Le poste de police de Phoenix

Une Ong gérant trois shelters (à Curepipe, Paillotte et Belle-Rose) est pointée du doigt par des personnes proches du milieu. Ces dernières reprochent aux responsables le « mauvais traitement » accordé aux enfants que leur confie la Child Development Unit (CDU). Ce matin, une déposition a été consignée au poste de police de Pope Henessy contre la directrice. Celle-ci en avait fait de même contre une employée hier, à la station de police de Phoenix. Ceux dénonçant cette situation affirment que le ministère de l’Égalité des Genres, du Développement de l’Enfance et du Bien-être de la Famille avait aussi été alerté récemment.
Selon des personnes proches de ces shelters, qui disent agir « dans l’intérêt des enfants », cette Ong, dont les responsables sont les membres d’une même famille, infligerait de mauvais traitements aux enfants. Repas inappropriés et insuffisants, crâne rasé en cas de mauvaise conduite, administration de Valium aux enfants, langage abusif… Autant de faits qui sont reprochés, particulièrement à la directrice.
La semaine dernière, des filles du shelter de Curepipe se seraient ainsi rebellées alors qu’elles se trouvaient à l’école de l’Ong. Elles étaient d’avis que les pensionnaires de Paillotte avaient un meilleur traitement, ce qui a provoqué une bagarre. « Suite à cela, les filles avaient demandé leur transfert pour le shelter de La Colombe. Mais la directrice les a intimidés et les a forcés à signer un document où elles disent qu’elles souhaitent rester au sein de cette organisation. L’une d’elles a même eu le crâne rasé. C’est une pratique courante pour punir les filles qui se rebellent », affirme l’une des personnes ayant fréquenté ce milieu.
Cette dernière va même plus loin en affirmant que, pour calmer les filles hors de contrôle, « on leur administre du Valium le soir ». De même, affirme-t-elle, la direction de l’Ong s’arrange « pour empêcher les filles à témoigner contre elle ». Idem pour les membres du personnel, qui se verraient remerciés dès qu’ils commencent à ouvrir la bouche.
Hier, les choses ont pris une autre tournure lorsque la directrice a consigné une déposition à la police, accusant une de ses employées de « ternir sa réputation ». Ce matin, celle-ci en a fait de même, après avoir « reçu des menaces du chauffeur de la directrice ».

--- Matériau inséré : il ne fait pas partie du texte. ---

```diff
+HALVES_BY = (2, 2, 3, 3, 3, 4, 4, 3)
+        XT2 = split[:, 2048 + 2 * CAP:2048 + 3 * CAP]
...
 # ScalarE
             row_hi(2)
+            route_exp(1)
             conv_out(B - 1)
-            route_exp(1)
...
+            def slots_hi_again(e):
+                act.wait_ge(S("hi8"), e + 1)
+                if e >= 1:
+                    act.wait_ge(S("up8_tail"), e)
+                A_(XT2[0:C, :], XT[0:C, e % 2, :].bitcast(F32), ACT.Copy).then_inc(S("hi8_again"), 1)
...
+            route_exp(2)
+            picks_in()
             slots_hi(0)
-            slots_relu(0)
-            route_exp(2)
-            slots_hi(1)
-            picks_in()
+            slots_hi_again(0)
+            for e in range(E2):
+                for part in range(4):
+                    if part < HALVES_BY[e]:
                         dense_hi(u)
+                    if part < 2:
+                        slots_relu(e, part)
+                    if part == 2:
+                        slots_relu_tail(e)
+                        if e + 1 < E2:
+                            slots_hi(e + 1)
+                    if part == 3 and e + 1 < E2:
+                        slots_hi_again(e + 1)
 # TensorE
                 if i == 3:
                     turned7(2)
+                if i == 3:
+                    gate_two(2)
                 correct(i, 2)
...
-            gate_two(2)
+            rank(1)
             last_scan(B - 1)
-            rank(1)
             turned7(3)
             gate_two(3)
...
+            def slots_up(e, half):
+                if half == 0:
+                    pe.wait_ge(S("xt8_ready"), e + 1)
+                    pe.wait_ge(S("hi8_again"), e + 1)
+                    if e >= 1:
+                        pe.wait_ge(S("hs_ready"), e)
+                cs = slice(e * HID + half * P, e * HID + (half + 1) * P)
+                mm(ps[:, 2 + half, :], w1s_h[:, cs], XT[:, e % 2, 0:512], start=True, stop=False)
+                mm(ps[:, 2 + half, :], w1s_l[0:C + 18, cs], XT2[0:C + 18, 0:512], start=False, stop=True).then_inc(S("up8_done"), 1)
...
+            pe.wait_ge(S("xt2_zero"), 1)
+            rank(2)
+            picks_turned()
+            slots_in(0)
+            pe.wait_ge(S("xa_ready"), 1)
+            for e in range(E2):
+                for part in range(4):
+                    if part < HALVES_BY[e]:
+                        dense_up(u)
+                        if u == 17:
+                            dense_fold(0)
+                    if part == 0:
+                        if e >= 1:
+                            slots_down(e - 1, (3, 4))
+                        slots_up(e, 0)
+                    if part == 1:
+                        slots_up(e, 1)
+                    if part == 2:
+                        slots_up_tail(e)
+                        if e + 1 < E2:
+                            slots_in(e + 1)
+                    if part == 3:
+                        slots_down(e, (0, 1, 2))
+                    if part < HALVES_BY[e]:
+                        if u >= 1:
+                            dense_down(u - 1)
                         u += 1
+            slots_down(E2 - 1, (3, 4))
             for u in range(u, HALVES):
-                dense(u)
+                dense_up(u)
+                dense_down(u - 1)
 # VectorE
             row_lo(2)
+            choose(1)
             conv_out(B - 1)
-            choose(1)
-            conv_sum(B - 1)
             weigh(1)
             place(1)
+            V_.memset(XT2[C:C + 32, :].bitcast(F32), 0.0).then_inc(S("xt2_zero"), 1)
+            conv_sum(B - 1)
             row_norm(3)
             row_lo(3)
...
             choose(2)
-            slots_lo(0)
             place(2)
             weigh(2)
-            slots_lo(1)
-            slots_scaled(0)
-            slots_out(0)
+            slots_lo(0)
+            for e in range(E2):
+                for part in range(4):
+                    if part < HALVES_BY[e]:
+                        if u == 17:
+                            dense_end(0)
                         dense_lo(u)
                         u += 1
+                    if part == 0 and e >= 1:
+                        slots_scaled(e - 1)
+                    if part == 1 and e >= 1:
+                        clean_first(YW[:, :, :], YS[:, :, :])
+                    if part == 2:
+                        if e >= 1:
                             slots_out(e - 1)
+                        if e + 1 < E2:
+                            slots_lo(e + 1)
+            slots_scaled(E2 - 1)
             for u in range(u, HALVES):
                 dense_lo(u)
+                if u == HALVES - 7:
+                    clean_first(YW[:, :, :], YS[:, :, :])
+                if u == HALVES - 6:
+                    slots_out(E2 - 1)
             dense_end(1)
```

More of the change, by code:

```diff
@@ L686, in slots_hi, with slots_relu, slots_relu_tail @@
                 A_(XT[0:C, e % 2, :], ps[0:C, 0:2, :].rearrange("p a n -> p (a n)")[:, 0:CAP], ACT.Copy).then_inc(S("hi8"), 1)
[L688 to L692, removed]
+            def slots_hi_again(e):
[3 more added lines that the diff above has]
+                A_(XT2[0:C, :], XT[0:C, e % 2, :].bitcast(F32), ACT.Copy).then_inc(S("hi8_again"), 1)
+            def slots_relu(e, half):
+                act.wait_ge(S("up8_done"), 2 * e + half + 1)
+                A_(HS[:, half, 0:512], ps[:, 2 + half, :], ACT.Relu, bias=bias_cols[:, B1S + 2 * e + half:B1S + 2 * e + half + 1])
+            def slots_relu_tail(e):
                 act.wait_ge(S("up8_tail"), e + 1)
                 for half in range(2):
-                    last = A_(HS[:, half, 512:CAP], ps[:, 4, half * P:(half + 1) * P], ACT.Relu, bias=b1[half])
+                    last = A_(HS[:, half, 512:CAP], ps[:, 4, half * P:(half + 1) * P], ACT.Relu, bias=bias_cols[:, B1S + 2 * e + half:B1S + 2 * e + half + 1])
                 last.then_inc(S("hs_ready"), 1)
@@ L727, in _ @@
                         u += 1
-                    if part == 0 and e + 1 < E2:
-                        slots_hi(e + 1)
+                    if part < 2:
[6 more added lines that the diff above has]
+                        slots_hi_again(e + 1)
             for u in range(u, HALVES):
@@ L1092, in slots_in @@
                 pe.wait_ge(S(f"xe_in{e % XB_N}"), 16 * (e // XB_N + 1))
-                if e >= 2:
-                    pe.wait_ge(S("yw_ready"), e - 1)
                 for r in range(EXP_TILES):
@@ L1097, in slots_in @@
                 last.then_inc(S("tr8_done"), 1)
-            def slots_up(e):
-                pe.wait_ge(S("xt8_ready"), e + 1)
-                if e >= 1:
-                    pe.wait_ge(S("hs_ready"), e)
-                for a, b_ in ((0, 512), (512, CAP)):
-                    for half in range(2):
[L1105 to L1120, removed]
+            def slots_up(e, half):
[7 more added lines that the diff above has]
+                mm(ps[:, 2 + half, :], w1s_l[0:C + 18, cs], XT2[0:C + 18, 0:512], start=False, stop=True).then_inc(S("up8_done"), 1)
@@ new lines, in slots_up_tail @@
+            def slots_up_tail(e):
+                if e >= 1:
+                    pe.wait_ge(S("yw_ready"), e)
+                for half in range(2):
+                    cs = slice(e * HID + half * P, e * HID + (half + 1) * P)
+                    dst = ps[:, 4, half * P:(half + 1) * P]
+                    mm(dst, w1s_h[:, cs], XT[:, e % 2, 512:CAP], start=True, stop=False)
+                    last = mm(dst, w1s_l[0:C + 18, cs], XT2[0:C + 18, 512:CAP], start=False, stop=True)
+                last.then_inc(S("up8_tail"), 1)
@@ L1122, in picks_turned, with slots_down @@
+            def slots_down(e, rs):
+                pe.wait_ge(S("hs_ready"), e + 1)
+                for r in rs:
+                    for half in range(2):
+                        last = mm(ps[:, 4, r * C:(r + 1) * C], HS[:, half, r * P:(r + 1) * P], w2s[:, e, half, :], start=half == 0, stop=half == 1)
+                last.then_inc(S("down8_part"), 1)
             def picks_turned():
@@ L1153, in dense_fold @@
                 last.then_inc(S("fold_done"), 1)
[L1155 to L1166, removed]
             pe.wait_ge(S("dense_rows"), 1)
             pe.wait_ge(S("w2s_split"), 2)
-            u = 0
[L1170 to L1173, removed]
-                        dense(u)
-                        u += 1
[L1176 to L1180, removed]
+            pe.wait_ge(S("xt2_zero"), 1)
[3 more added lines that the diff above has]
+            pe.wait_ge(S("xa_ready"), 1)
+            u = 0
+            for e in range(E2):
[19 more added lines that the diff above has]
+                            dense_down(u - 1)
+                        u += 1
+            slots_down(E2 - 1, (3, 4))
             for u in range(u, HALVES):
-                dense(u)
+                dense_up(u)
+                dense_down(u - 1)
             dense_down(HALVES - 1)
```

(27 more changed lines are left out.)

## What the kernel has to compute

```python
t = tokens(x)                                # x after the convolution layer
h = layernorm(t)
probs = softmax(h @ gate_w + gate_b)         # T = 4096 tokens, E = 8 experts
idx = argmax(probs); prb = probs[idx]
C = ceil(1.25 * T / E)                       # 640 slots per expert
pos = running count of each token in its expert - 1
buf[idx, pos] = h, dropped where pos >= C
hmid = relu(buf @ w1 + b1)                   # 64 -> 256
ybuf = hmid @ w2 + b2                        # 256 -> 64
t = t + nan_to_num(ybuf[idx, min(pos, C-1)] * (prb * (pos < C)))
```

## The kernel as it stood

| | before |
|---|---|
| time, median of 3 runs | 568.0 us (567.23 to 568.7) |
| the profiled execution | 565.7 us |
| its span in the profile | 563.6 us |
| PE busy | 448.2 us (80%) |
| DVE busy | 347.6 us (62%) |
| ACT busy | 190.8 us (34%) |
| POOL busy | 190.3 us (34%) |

Nos interlocuteurs affirment que le ministère de l’Égalité des Genres, du Développement de l’Enfance et du Bien-être de la Famille avait été mis au courant de cette situation. Lors d’une intervention au Parlement le mois dernier, la ministre Aurore Perraud avait annoncé la mise sur pied d’un Fact Finding Committee pour enquêter sur la gestion des shelters en général. Toutefois, ces témoins se disent inquiets par rapport au temps que mettra le comité à travailler. De même, ils avancent que les responsables de l’Ong se targuent de leurs connexions politiques et citent le nom d’un Senior Minister « prêt à les défendre ».